Requirement: From the records below, print exactly the lines starting at the one containing "### What to carry to other kernels" and ending at the one containing "An instruction packet", ends included, and nothing else.
· · · · · · ·
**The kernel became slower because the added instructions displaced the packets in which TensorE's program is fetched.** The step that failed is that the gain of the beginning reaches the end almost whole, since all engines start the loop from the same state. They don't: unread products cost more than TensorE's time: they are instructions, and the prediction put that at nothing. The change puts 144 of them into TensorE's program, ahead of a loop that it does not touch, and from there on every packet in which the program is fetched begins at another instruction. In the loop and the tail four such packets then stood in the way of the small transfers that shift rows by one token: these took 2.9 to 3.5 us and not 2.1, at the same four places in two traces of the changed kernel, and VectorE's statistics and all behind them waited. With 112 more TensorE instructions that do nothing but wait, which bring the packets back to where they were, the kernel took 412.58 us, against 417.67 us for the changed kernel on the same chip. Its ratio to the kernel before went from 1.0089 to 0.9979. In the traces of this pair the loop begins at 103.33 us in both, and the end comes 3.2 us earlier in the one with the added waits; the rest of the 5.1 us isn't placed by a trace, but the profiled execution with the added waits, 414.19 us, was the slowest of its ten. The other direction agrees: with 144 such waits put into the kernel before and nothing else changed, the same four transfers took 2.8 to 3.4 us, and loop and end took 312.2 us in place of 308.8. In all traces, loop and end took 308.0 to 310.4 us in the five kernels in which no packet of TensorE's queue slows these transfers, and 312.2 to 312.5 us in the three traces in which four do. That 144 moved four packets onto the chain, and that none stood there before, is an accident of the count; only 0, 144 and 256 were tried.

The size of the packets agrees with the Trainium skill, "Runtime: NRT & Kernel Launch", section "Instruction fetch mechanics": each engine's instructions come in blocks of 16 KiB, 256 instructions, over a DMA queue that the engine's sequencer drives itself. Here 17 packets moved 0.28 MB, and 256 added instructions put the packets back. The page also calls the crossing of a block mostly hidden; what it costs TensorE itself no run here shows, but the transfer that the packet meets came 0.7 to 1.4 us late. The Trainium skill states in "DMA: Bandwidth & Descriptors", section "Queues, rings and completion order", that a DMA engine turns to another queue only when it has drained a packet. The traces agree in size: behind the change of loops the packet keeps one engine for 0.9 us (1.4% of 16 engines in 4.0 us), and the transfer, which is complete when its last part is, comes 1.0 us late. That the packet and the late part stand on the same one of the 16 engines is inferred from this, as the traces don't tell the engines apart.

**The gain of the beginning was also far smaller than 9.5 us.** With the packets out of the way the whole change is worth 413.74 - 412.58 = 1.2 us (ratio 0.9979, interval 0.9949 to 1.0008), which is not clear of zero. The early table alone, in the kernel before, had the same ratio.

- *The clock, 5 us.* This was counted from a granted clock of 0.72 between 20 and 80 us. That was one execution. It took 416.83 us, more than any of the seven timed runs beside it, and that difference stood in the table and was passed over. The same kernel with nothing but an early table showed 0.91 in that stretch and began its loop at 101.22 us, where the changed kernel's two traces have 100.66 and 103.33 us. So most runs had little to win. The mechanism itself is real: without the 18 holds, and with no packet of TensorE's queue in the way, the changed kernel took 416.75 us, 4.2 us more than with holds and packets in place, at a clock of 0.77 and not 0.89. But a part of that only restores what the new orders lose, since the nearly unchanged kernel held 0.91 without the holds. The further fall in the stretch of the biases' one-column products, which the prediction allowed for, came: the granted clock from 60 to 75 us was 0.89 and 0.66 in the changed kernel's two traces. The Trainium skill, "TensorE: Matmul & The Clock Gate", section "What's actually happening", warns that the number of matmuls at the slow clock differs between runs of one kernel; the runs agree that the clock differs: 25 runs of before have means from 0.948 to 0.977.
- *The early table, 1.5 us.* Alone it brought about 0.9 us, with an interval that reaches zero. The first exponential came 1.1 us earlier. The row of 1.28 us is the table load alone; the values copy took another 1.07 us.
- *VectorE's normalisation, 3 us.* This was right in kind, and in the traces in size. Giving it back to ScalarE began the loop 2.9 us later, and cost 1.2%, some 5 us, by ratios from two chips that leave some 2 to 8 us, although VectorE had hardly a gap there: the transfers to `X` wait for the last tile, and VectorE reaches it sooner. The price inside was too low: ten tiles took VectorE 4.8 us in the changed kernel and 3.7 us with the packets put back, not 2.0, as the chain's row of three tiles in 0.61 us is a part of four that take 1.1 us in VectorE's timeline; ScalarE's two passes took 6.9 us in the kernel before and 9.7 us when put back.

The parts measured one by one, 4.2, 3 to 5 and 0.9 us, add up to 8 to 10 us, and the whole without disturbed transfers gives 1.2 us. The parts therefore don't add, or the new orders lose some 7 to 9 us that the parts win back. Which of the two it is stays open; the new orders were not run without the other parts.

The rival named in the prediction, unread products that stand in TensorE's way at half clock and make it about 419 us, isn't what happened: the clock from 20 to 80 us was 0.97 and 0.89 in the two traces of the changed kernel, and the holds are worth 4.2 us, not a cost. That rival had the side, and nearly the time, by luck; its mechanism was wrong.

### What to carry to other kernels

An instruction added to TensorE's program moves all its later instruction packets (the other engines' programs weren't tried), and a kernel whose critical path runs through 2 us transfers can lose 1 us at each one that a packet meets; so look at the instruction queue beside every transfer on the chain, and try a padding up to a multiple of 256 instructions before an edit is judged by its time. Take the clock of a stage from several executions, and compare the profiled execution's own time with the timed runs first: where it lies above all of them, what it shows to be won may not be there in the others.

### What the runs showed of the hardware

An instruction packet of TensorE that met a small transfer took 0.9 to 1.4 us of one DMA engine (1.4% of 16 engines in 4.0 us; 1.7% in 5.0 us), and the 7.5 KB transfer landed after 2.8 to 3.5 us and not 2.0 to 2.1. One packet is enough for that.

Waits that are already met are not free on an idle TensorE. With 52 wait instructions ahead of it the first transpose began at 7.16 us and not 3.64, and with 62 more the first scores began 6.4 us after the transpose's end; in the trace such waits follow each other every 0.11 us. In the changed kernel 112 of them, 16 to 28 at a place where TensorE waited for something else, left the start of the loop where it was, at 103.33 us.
· · · · · · ·
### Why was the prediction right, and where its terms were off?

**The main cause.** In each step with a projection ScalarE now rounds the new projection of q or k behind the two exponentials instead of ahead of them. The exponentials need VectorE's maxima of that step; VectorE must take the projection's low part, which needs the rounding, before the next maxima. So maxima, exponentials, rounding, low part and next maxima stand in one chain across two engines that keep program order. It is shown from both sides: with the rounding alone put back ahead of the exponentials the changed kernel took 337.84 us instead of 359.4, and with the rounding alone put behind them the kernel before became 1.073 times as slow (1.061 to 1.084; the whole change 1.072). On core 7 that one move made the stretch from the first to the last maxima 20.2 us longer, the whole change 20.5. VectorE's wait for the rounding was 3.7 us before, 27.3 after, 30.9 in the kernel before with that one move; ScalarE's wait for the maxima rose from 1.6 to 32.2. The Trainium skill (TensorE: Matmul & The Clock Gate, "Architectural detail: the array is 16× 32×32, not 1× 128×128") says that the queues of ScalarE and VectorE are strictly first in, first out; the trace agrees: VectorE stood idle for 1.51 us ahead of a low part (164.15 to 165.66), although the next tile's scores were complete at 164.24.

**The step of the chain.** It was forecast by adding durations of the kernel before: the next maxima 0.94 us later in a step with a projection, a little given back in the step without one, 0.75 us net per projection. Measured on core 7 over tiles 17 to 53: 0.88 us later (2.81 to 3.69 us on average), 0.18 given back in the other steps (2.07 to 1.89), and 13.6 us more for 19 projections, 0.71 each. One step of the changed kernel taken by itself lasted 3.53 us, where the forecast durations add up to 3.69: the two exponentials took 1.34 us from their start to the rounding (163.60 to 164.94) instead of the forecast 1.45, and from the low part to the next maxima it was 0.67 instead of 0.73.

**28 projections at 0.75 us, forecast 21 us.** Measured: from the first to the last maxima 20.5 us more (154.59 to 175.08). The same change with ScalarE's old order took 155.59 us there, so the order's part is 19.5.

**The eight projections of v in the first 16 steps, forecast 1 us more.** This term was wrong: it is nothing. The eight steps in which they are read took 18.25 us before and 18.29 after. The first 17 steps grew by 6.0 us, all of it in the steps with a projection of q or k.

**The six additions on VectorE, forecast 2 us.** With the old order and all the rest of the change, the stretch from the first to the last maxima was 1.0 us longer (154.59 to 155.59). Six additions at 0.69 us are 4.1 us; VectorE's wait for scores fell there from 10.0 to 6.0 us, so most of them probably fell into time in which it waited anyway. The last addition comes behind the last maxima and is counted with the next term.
· · · · · · ·
Result of this task:
### What to carry to other kernels

An instruction added to TensorE's program moves all its later instruction packets (the other engines' programs weren't tried), and a kernel whose critical path runs through 2 us transfers can lose 1 us at each one that a packet meets; so look at the instruction queue beside every transfer on the chain, and try a padding up to a multiple of 256 instructions before an edit is judged by its time. Take the clock of a stage from several executions, and compare the profiled execution's own time with the timed runs first: where it lies above all of them, what it shows to be won may not be there in the others.

### What the runs showed of the hardware

An instruction packet of TensorE that met a small transfer took 0.9 to 1.4 us of one DMA engine (1.4% of 16 engines in 4.0 us; 1.7% in 5.0 us), and the 7.5 KB transfer landed after 2.8 to 3.5 us and not 2.0 to 2.1. One packet is enough for that.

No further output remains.